Einde inhoudsopgave
Besluit landelijk register kinderopvang, register buitenlandse kinderopvang en personenregister kinderopvang
Artikel 10a De aanvraag
Geldend
Geldend vanaf 01-01-2019
- Bronpublicatie:
18-10-2018, Stb. 2018, 404 (uitgifte: 13-11-2018, kamerstukken/regelingnummer: -)
- Inwerkingtreding
01-01-2019
- Bronpublicatie inwerkingtreding:
18-10-2018, Stb. 2018, 404 (uitgifte: 13-11-2018, kamerstukken/regelingnummer: -)

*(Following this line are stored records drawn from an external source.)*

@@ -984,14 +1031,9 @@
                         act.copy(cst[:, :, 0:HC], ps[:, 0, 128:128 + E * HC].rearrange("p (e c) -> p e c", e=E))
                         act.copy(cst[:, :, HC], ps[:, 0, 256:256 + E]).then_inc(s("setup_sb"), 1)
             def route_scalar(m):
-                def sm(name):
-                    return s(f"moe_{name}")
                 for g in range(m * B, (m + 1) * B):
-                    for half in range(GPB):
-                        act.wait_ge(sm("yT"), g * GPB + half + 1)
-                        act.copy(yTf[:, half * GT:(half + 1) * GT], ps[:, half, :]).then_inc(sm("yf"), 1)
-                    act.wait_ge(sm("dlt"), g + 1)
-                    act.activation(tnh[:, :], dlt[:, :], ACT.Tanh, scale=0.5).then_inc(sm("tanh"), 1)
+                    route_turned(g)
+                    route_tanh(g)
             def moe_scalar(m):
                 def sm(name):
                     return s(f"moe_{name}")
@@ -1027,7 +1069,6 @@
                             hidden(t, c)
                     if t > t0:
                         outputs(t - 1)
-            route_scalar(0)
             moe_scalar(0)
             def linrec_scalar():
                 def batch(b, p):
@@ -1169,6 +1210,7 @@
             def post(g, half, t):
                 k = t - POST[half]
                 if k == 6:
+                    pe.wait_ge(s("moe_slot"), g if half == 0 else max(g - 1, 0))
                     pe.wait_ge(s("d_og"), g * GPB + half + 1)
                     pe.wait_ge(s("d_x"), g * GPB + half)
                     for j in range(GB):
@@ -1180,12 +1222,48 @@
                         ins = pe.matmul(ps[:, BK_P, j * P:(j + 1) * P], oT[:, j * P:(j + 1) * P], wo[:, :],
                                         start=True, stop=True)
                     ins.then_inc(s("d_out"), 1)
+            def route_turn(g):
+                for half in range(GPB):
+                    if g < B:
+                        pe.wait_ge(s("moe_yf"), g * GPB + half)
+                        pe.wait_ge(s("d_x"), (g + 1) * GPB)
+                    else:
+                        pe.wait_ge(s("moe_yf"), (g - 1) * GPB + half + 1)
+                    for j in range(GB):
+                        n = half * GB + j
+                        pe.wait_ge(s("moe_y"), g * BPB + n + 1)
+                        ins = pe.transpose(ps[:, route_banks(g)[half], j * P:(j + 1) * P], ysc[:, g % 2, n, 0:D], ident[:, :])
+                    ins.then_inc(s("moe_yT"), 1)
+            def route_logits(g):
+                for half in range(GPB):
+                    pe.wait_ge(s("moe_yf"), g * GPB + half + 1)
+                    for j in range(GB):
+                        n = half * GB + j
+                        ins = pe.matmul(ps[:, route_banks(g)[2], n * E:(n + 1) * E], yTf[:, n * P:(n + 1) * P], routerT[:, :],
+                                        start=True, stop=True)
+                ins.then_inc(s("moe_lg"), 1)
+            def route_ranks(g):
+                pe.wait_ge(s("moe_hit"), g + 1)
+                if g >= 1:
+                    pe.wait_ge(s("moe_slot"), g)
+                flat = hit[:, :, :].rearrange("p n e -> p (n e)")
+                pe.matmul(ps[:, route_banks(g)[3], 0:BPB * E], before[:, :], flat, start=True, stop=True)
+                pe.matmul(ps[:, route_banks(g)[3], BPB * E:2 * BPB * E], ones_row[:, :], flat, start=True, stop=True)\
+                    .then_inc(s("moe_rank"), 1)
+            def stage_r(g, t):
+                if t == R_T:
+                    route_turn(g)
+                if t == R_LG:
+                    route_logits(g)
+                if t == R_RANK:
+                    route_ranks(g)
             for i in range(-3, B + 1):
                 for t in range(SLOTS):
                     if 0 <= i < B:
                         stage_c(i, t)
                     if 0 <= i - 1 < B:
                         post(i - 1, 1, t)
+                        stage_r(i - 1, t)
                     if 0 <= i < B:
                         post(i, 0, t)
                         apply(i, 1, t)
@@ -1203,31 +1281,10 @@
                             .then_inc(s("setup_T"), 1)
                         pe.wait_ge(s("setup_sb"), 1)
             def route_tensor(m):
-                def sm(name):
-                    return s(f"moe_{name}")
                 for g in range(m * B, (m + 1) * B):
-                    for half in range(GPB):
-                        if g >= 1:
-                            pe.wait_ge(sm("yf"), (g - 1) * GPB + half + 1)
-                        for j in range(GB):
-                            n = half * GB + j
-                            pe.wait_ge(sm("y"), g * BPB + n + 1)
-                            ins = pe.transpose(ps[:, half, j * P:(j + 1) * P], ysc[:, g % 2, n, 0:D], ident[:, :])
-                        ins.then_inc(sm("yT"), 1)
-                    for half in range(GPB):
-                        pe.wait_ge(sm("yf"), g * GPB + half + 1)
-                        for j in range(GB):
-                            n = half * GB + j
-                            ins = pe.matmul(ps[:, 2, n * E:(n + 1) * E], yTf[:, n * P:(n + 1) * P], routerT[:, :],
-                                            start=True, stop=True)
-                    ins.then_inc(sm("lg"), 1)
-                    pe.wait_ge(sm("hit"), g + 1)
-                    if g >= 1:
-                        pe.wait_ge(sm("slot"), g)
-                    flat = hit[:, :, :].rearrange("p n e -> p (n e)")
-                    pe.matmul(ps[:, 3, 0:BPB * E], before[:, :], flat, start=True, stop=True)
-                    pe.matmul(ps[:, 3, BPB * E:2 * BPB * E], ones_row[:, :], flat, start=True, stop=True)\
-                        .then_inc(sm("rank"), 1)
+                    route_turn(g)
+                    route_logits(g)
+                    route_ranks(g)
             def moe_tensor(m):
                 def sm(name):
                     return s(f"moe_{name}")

- Overige regelgevende instantie(s)
Ministerie van Financiën
- Vakgebied(en)
Toeslagen (V)
Sociale zekerheid kinderen en jongeren / Kinderopvang
Privacy / Verwerking persoonsgegevens
1.
Bij de aanvraag, bedoeld in artikel 1.48, derde lid, van de wet, verstrekt een ouder als bedoeld in artikel 1.48, derde lid, van de wet in ieder geval de volgende gegevens aan Onze Minister:
- a.
zijn naam- en adresgegevens, zijn land van vestiging en zijn telefoonnummer;
- b.
een kopie van een document als bedoeld in artikel 1 van de Wet op de identificatieplicht dat op zijn naam is gesteld;
- c.
een kopie van een document als bedoeld in artikel 1 van de Wet op de identificatieplicht waarmee de identiteit kan worden vastgesteld van het kind, van wie de ouder voornemens is gebruik te maken van een voorziening als bedoeld in artikel 1.48, eerste of tweede lid, van de wet;
- d.
de naam- en adresgegevens, het land van vestiging en het telefoonnummer van de voorziening, bedoeld in artikel 1.48, eerste of tweede lid, van de wet;
- e.
de naam- en adresgegevens, het land van vestiging en het telefoonnummer van degene als bedoeld in artikel 1.48, vierde lid, van de wet;
- f.
voor zover het gaat om gelijkstelling met een geregistreerde voorziening voor gastouderopvang en sprake is van tussenkomst van een organisatie als bedoeld in artikel 1.48, eerste lid, van de wet of een geregistreerd gastouderbureau, de naam- en adresgegevens, het land van vestiging en het telefoonnummer van die organisatie;
- g.
het soort kinderopvang dat wordt geboden;
- h.
een of meer bewijsstukken waaruit blijkt dat de voorziening, bedoeld in artikel 1.48, eerste of tweede lid, van de wet, voldoet aan artikel 1.48, vijfde lid, onderdeel a, van de wet;
- i.
voor zover het gaat om gelijkstelling met een geregistreerde voorziening voor gastouderopvang en sprake is van tussenkomst van een organisatie als bedoeld in artikel 1.48, eerste lid, van de wet of een geregistreerd gastouderbureau, een of meer bewijsstukken waaruit blijkt dat sprake is van die tussenkomst.
2.
De aanvraag, bedoeld in artikel 1.48, derde lid, van de wet wordt ingediend met gebruikmaking van het formulier dat bij regeling van Onze Minister is vastgesteld.
3.
Bij ministeriële regeling kunnen nadere regels worden gesteld ter uitvoering van het eerste lid.